In other words, it was about political tactics as much as the law, but it didn’t work. In terms of legal language, the HEA argument is clearly stronger.
(There’s a minor detail that, under the rules, the Education Department must consult with the Justice Department about any forgiveness totaling more than $1 million, but that’s easily done.)
What it would take to invoke the Higher Education Act to forgive student debt is a source of controversy. On one side, advocates say it could be done immediately, using the broad discretionary authority of the statute, and framing it as an “order” rather than a “rule,” which has a lower standard for administrative procedure. However, the Biden administration has long desired to confine debt relief to needier borrowers, which requires some form of means testing, and an application to boot.
A letter sent by advocates to the White House in May suggests that, because the government has already collected this information for the initial student debt cancellation program—which 16 million borrowers filled out—the secretary could immediately act for those borrowers. But the administration is not taking this approach. It has instead decided to engage in the “negotiated rulemaking” process to hammer out regulations governing debt relief under the HEA.
This was actually a live controversy from back when talk of debt relief first came up. It was discussed extensively in a January 2020 letter from the Legal Services Center at Harvard Law School to then-presidential candidate Elizabeth Warren, when she announced her debt cancellation plan. It’s monstrously complicated, but I will try to explain.
To be clear, the administration could have initiated this rulemaking on January 20, 2021, and it would almost certainly have been done by now.

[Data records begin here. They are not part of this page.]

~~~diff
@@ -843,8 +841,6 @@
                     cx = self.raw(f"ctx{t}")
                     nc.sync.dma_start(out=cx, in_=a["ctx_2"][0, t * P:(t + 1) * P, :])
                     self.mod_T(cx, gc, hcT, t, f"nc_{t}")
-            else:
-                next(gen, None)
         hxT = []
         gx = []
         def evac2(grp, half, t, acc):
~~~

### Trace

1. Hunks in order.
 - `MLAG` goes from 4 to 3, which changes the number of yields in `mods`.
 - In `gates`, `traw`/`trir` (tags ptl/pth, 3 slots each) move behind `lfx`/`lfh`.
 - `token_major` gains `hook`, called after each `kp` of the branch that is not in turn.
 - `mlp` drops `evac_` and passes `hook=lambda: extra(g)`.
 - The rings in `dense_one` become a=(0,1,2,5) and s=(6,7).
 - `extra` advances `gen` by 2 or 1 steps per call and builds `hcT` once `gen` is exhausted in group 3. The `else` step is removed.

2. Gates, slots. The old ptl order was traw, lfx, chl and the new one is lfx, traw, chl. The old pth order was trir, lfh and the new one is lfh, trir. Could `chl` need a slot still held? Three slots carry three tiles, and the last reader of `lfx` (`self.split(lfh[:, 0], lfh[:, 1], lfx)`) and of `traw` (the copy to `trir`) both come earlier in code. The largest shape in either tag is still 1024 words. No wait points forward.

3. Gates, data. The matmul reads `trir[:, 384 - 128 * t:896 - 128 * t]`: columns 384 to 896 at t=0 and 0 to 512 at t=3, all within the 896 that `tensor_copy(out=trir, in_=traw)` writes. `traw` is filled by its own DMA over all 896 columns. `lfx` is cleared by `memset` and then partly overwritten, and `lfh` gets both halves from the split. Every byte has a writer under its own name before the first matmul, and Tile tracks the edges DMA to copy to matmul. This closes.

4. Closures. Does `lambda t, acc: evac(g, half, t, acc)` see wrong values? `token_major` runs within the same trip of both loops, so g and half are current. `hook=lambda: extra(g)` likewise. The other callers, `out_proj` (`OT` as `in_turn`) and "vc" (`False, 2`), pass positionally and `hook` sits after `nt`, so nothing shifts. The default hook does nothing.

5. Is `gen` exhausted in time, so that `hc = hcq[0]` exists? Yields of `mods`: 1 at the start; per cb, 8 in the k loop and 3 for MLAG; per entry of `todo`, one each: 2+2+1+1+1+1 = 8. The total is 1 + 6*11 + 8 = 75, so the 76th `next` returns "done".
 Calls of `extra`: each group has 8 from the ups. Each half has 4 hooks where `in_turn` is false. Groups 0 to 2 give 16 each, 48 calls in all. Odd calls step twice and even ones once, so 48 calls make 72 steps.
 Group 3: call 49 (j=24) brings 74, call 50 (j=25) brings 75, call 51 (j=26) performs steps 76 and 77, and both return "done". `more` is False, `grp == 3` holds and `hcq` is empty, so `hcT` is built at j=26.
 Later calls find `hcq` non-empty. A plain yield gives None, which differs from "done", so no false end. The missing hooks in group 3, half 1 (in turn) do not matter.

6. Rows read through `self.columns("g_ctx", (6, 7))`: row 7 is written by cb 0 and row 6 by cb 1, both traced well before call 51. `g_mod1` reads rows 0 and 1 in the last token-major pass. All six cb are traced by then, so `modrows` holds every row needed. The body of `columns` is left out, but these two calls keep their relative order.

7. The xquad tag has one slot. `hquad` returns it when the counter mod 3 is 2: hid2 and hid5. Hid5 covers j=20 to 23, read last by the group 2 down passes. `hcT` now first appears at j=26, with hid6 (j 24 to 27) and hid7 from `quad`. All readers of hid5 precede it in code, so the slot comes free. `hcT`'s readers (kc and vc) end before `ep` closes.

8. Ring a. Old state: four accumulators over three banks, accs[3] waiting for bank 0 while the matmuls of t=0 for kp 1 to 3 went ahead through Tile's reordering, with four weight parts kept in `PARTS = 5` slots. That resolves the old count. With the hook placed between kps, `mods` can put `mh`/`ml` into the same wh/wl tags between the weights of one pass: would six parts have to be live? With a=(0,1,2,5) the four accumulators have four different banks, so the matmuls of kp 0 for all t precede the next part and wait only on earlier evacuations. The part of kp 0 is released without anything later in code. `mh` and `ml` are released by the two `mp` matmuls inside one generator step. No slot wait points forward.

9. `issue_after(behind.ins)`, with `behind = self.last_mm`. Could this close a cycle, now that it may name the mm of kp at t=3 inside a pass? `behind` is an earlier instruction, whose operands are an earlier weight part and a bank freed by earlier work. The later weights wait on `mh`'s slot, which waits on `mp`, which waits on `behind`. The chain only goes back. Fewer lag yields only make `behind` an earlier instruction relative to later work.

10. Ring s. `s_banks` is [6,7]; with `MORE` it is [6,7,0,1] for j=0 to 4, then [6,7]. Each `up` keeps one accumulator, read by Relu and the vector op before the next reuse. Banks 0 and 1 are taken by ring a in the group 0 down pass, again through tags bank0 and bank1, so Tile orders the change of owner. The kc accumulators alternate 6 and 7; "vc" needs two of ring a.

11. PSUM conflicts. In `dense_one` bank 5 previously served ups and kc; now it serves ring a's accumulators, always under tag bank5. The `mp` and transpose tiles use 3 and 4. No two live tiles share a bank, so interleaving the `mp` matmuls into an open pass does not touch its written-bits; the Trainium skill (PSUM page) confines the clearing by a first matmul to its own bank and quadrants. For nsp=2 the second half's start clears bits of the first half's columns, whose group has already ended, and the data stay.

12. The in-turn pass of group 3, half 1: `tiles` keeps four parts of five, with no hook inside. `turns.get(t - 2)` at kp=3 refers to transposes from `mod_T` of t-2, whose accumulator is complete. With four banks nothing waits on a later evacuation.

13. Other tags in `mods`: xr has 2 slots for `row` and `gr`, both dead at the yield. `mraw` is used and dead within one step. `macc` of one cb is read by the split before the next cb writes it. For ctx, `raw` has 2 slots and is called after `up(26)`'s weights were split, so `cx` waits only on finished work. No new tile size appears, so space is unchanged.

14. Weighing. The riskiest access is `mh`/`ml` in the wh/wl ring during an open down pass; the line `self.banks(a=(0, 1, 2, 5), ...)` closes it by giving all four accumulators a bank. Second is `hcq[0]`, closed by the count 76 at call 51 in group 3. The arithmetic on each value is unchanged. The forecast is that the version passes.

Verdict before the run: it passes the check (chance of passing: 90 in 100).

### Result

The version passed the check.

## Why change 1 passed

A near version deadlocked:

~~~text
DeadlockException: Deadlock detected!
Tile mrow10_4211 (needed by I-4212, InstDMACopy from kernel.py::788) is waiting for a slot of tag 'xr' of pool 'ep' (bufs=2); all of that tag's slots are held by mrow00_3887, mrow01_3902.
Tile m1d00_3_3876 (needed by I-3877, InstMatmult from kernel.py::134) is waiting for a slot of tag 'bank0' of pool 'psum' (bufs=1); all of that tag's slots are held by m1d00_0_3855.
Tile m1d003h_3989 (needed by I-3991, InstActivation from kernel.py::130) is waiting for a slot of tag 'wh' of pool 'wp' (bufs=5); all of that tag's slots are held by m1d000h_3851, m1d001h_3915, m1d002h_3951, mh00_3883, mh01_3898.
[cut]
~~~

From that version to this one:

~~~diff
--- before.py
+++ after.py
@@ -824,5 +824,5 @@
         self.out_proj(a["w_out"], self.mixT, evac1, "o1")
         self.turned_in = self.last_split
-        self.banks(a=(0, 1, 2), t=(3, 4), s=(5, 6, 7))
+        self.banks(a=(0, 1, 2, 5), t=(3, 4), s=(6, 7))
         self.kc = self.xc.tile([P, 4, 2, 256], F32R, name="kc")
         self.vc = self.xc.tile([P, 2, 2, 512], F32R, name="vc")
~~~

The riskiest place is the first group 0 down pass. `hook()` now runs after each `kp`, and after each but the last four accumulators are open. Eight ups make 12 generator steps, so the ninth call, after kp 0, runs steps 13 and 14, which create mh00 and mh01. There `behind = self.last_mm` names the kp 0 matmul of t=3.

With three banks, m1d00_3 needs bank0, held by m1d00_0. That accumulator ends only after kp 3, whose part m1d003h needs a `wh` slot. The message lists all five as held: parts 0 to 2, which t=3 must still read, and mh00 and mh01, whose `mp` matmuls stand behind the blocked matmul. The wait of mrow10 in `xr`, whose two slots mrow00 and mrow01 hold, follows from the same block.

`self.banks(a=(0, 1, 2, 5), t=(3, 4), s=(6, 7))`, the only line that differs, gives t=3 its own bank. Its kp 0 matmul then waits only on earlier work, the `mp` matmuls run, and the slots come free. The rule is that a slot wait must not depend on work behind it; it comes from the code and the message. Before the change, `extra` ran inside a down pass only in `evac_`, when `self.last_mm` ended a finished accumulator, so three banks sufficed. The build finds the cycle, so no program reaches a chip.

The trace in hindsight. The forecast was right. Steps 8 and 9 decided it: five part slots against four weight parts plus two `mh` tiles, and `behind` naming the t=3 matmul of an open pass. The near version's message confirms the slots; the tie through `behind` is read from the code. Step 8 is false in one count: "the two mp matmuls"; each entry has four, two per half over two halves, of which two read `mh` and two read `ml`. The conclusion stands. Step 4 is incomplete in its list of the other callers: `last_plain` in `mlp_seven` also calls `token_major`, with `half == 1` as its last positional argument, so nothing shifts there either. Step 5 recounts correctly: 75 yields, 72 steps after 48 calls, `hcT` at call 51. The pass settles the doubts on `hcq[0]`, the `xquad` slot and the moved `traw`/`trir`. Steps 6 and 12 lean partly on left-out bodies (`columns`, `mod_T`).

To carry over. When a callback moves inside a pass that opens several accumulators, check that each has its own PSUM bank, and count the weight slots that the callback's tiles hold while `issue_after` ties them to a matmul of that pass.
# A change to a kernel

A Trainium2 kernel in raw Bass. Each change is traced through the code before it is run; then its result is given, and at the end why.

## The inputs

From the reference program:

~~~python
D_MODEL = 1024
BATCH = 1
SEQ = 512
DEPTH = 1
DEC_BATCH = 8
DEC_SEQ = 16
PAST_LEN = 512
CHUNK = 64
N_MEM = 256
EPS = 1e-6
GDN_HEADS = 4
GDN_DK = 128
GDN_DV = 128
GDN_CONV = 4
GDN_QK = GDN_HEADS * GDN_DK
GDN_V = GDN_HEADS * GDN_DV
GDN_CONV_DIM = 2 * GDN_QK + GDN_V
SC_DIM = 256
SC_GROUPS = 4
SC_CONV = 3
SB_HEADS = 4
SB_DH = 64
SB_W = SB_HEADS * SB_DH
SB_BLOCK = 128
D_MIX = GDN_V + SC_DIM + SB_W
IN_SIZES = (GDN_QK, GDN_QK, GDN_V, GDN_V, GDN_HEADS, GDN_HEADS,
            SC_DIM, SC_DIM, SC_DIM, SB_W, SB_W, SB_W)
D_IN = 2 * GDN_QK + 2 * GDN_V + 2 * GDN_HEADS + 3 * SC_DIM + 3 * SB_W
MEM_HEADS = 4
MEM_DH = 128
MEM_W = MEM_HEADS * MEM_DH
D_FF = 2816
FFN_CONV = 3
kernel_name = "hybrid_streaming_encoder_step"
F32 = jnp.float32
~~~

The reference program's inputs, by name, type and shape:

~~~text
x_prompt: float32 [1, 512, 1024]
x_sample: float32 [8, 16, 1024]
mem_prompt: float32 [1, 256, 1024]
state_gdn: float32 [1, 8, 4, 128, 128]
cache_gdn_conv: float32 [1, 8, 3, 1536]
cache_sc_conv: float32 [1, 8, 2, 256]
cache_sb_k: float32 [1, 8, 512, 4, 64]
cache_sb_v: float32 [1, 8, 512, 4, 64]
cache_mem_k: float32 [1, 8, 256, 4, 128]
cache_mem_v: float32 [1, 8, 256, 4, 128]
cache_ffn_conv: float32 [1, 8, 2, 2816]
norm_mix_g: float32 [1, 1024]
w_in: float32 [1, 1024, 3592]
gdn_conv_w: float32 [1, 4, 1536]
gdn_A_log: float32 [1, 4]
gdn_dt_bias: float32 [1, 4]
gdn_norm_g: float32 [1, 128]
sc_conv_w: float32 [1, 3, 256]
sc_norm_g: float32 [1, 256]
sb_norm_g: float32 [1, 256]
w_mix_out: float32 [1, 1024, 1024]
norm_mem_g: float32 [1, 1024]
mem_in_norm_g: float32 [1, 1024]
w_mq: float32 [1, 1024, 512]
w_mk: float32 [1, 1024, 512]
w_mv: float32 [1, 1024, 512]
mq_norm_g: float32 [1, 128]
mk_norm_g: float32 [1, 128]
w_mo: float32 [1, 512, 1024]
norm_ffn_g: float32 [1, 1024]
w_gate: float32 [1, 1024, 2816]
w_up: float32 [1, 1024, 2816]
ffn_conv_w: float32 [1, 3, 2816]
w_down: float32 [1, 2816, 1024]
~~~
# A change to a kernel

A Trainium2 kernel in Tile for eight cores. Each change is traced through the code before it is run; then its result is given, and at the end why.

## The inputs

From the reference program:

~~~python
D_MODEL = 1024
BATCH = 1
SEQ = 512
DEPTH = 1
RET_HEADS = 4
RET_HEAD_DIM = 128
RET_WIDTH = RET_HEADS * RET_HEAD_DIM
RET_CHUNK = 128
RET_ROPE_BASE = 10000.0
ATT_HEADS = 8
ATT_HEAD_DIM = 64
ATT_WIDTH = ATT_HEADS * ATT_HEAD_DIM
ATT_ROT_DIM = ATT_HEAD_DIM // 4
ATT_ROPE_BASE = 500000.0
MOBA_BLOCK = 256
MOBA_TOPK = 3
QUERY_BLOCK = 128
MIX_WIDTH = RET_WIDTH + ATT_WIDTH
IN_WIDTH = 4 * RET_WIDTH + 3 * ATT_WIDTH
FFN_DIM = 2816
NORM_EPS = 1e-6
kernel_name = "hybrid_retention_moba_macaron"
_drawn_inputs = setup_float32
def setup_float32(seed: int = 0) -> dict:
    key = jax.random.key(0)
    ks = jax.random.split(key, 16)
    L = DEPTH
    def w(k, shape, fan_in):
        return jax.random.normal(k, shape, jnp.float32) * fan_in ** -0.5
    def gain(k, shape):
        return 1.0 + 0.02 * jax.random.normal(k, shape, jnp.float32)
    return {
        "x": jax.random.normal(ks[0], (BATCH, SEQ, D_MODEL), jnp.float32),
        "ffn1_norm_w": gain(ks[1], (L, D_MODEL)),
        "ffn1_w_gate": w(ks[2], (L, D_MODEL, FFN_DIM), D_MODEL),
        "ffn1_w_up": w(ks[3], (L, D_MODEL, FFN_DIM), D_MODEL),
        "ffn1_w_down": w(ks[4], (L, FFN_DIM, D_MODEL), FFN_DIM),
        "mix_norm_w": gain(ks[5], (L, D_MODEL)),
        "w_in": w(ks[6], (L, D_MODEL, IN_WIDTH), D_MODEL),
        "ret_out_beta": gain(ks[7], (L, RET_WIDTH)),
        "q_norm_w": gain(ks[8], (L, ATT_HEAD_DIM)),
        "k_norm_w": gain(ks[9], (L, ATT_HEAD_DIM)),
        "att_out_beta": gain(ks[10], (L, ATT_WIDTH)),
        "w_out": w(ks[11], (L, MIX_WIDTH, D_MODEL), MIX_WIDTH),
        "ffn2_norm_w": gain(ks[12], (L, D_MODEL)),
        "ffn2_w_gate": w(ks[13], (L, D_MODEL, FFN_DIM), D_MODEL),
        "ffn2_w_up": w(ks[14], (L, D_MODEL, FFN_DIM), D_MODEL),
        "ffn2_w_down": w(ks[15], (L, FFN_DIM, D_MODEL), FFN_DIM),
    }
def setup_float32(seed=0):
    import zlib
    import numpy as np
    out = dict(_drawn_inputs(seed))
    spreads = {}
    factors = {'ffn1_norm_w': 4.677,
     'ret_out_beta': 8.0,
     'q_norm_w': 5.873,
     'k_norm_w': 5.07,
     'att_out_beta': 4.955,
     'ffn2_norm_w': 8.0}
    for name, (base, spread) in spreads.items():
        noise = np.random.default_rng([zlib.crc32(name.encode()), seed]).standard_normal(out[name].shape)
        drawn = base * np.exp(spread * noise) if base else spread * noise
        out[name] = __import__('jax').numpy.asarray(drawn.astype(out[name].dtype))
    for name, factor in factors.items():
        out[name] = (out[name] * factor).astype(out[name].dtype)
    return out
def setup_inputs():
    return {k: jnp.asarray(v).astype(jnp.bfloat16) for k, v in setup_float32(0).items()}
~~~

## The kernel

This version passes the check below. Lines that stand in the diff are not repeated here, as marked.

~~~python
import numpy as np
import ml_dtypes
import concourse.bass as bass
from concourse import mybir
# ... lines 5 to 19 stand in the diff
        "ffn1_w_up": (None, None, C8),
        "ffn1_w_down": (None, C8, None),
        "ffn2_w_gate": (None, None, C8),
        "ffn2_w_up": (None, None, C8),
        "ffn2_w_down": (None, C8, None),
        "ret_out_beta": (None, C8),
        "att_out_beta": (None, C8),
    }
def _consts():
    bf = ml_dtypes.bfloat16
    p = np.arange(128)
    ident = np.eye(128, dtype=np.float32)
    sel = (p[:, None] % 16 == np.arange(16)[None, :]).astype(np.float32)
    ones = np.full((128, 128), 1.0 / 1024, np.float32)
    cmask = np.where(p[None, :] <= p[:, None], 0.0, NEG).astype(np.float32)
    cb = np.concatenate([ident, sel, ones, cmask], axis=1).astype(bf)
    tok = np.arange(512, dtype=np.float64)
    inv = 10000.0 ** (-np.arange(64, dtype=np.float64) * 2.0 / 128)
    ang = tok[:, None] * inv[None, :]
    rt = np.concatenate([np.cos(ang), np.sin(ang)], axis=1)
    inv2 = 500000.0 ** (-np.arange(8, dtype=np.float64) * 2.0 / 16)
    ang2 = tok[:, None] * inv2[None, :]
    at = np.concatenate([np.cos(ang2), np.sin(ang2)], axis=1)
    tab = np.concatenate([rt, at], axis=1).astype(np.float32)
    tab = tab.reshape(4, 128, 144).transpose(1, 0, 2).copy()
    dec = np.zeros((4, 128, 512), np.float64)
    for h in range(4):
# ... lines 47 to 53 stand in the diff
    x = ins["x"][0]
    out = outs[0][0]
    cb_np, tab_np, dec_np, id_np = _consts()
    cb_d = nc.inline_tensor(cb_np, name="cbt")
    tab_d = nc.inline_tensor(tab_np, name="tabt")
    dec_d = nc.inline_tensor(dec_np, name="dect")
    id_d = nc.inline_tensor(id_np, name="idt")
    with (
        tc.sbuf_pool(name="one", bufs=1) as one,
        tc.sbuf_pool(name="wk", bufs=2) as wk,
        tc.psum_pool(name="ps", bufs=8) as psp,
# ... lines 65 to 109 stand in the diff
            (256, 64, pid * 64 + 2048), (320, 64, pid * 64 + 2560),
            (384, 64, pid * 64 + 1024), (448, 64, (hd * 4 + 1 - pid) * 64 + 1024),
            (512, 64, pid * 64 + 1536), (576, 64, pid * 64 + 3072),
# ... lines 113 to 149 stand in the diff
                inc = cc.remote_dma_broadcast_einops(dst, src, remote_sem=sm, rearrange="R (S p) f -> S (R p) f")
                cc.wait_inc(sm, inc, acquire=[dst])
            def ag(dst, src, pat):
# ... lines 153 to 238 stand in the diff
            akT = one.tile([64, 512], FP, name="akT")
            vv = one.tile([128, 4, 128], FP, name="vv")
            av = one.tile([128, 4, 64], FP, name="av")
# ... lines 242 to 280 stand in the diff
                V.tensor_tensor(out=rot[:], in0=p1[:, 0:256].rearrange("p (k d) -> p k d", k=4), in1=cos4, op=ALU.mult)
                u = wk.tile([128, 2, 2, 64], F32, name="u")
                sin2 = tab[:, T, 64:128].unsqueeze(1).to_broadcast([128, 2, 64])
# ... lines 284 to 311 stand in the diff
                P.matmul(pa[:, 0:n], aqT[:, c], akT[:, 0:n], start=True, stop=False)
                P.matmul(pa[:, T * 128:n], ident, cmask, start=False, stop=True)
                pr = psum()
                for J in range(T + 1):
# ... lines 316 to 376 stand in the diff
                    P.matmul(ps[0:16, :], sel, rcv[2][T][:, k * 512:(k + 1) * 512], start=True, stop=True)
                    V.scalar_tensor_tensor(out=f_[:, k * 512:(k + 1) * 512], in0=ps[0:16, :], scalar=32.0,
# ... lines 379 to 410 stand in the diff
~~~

Though the HEA contains compromise and settlement authority, the Federal Claims Collection Act also purports to lay out when the government can collect, and settle, a federal debt. The FCCA does not supplant the secretary of education’s separate authority to cancel debts; however, regulations put forward by the department have occasionally referenced the FCCA and its implementing rules (known as the Federal Claims Collection Standards, or FCCS). For example, a 2016 Education Department rule said that the secretary can compromise, suspend, or terminate debts “under the provisions of the FCCS.” Those provisions are somewhat circumscribed and would not necessarily permit blanket forgiveness.
Both the Legal Services Center at Harvard and the advocates who wrote the White House in May do not believe that this limited the secretary’s authority. But of course, six unelected hacks in robes will give the final answer on that. One way out for the department is to rewrite the 2016 rule, to clarify its compromise and settlement authority.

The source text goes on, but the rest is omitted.